ECE Assistant Professor Hua Wang has been named as a Distinguished Lecturer for the IEEE Solid-State Circuits Society for a two-year term.
Hua Wang has been named as a Distinguished Lecturer for the IEEE Solid-State Circuits Society for a two-year term, effective January 1, 2018 through December 31, 2019. He is an assistant professor in the Georgia Tech School of Electrical and Computer Engineering (ECE).
Wang leads the Georgia Tech Electronics and Micro-System (GEMS) lab, which focuses on innovating integrated circuits and hybrid micro-systems to address future wireless communication, radar, imaging, and health care applications.
The three areas in which Wang will present lectures include:
• Broadband, Linear, and High-Efficiency Mm-Wave Power Amplifiers – The Unreasonable Quest for “Perfect” 5G Mm-Wave Power Amplifiers and Some Reasonable Solutions
• Merging Antenna Designs with Electronic Circuits – Multi-Feed Antennas Based Mm-Wave Front-Ends in Silicon for On-Antenna Power Combining, Active Load Modulation, and Full Duplex Operations
• Using Moore’s Law to Break Eroom’s Law? – Multimodal CMOS Cellular Interface for High Throughput Drug Screening and New Drug Development
A member of the ECE faculty since 2012, Wang holds the Demetrius T. Paris Junior Professorship. Some of his most recent awards include the DARPA Young Faculty Award (2018); IEEE Microwave Theory and Techniques Society Outstanding Young Engineer Award (2017); Georgia Tech Sigma Xi Young Faculty Award (2016); and the NSF CAREER Award, Lockheed Dean’s Excellence in Teaching Award, and Georgia Tech ECE Outstanding Junior Faculty Member Award (all received in 2015).
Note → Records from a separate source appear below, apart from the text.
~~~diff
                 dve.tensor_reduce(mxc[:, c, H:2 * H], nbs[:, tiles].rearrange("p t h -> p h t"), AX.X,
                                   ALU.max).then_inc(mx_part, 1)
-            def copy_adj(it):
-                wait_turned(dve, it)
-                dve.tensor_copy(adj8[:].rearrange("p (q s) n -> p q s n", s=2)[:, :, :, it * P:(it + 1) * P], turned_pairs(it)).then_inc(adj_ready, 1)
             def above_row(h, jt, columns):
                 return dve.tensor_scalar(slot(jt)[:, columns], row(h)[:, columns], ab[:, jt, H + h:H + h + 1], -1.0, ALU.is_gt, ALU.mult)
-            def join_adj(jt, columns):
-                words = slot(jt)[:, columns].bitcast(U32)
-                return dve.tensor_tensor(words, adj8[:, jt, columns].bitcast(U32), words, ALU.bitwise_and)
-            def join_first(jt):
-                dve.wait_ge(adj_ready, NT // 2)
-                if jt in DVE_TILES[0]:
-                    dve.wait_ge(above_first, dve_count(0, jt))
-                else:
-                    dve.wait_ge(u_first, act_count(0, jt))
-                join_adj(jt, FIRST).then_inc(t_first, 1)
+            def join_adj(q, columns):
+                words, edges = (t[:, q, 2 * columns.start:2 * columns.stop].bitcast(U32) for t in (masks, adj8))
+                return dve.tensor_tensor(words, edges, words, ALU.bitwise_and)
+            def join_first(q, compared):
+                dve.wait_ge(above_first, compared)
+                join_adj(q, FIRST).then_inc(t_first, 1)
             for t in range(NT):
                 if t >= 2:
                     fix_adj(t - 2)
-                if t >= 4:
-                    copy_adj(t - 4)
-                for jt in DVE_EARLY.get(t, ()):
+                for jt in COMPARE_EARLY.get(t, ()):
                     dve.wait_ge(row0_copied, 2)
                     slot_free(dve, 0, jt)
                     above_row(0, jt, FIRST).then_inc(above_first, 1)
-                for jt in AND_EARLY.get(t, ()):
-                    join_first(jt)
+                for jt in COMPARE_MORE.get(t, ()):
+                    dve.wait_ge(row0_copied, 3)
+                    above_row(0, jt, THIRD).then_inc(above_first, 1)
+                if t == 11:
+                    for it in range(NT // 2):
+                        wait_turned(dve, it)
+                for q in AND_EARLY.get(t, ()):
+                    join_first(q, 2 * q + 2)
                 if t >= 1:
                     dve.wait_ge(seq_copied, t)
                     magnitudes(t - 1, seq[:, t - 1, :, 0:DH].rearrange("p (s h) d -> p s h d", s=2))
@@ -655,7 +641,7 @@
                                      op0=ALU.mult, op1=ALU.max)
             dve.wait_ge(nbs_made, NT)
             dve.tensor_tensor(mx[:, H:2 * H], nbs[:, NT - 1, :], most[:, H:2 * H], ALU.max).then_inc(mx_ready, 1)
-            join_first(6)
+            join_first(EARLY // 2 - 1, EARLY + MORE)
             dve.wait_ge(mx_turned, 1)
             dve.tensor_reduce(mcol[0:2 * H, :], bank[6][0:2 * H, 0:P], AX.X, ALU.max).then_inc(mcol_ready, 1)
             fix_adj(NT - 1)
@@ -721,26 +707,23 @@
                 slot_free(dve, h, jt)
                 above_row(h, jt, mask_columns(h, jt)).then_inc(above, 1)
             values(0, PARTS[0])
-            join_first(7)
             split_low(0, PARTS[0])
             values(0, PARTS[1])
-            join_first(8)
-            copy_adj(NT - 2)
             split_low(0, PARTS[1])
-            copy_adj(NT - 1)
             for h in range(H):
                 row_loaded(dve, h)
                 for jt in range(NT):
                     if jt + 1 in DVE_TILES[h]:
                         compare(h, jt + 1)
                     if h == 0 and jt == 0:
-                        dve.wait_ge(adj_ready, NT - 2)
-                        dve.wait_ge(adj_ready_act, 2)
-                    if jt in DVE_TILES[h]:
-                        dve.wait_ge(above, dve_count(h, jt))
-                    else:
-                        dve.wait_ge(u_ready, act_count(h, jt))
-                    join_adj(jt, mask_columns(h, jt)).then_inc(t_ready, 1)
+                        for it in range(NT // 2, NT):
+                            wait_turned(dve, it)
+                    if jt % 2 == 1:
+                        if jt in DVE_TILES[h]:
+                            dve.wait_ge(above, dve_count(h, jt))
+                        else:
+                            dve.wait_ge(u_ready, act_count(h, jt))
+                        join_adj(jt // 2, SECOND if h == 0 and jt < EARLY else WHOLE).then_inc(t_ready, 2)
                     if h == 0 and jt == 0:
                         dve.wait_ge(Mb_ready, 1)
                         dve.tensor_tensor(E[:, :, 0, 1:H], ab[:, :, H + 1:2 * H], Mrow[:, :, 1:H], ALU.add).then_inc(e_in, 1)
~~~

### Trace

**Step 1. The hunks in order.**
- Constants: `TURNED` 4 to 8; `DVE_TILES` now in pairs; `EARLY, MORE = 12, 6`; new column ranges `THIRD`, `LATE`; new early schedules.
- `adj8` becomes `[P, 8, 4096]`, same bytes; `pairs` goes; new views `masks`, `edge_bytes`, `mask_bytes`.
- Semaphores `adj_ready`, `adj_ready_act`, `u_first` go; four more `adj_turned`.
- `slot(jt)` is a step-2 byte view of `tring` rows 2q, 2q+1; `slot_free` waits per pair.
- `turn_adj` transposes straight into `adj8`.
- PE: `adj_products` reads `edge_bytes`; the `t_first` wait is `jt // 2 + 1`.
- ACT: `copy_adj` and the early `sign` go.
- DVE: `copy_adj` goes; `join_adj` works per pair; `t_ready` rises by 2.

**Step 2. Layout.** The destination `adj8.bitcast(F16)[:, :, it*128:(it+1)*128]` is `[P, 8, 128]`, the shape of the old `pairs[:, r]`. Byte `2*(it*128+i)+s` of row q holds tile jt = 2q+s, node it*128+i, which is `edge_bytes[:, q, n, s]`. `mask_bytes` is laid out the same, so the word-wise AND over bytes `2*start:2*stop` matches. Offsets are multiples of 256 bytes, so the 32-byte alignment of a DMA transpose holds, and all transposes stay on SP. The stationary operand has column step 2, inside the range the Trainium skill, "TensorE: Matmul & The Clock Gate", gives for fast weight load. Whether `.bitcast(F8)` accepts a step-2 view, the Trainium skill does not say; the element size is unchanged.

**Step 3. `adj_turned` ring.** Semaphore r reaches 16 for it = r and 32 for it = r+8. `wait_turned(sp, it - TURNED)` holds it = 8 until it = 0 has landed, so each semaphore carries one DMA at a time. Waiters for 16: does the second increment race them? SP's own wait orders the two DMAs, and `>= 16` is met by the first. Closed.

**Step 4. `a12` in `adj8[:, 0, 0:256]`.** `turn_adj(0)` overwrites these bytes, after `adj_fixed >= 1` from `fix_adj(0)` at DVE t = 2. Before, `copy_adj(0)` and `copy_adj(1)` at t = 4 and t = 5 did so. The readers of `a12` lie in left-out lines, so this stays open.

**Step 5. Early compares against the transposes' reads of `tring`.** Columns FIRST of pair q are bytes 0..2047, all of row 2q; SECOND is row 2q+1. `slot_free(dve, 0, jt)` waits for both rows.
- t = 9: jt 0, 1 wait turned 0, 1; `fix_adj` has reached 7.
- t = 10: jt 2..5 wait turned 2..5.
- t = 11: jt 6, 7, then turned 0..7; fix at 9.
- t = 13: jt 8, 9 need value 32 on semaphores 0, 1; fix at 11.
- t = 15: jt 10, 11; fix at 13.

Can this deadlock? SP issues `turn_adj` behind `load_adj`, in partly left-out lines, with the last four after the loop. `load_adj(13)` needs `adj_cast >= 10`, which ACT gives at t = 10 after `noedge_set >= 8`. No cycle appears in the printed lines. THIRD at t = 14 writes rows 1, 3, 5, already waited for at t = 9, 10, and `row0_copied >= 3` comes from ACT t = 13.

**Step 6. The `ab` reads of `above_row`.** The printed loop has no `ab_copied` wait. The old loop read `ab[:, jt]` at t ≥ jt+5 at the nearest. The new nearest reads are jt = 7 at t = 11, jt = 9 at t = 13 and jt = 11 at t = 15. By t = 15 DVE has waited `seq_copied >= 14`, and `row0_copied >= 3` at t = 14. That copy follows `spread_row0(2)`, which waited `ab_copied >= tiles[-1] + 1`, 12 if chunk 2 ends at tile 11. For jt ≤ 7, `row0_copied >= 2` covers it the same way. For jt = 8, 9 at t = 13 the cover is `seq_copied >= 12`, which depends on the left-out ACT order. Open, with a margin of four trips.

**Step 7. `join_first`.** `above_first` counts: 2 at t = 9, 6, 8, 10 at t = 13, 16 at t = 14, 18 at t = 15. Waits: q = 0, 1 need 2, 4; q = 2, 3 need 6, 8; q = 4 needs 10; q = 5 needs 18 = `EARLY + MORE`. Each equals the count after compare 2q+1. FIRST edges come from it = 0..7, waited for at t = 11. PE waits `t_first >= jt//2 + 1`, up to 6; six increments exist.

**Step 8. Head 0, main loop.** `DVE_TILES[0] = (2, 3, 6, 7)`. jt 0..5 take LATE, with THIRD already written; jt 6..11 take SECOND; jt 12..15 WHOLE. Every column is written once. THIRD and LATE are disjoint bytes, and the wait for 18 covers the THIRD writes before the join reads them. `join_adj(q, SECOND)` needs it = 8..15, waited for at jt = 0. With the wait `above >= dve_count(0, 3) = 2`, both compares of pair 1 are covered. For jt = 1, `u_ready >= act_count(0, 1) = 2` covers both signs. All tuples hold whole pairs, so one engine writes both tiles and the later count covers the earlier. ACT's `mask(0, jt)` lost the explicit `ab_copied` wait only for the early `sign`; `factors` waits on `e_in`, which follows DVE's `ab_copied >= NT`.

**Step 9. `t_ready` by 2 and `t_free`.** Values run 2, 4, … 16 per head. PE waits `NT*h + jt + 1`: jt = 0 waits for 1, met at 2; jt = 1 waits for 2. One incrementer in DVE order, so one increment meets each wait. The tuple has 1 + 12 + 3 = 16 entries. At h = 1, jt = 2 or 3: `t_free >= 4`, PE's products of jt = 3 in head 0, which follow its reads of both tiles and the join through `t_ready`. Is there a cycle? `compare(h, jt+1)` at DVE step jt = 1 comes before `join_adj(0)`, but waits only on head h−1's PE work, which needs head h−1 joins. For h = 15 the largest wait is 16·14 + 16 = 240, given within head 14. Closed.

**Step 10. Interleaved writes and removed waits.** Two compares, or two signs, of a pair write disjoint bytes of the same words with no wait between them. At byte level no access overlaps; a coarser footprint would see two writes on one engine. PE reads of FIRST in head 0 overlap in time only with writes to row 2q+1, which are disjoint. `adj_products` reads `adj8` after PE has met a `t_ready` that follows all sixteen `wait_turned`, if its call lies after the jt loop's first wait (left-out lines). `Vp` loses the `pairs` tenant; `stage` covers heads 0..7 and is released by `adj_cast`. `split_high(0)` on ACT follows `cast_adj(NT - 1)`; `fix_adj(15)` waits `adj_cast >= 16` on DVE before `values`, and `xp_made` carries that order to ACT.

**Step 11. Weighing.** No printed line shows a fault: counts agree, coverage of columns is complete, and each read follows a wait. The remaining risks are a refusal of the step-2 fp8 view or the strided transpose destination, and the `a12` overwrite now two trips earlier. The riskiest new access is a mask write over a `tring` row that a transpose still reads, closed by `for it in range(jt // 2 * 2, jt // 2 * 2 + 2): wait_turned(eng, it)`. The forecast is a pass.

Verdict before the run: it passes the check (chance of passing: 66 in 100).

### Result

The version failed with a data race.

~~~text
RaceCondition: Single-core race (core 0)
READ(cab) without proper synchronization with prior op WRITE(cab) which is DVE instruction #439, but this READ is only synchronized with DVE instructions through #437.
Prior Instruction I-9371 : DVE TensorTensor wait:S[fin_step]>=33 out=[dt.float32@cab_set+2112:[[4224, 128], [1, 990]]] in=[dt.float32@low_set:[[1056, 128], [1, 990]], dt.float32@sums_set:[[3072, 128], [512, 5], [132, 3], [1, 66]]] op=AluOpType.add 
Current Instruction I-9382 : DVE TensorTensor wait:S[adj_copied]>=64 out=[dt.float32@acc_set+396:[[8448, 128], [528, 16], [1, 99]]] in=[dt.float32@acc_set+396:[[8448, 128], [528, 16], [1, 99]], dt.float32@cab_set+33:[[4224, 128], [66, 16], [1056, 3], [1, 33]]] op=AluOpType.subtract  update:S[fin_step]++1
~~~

Wang is an associate editor of the IEEE Microwave and Wireless Components Letters and serves as a technical program committee and steering committee member for the top conferences in his field. He serves as the chair of Atlanta’s IEEE Circuits and Systems Society/Solid-State Circuits Society (SSCS) joint chapter, which won the IEEE SSCS Outstanding Chapter Award in 2014.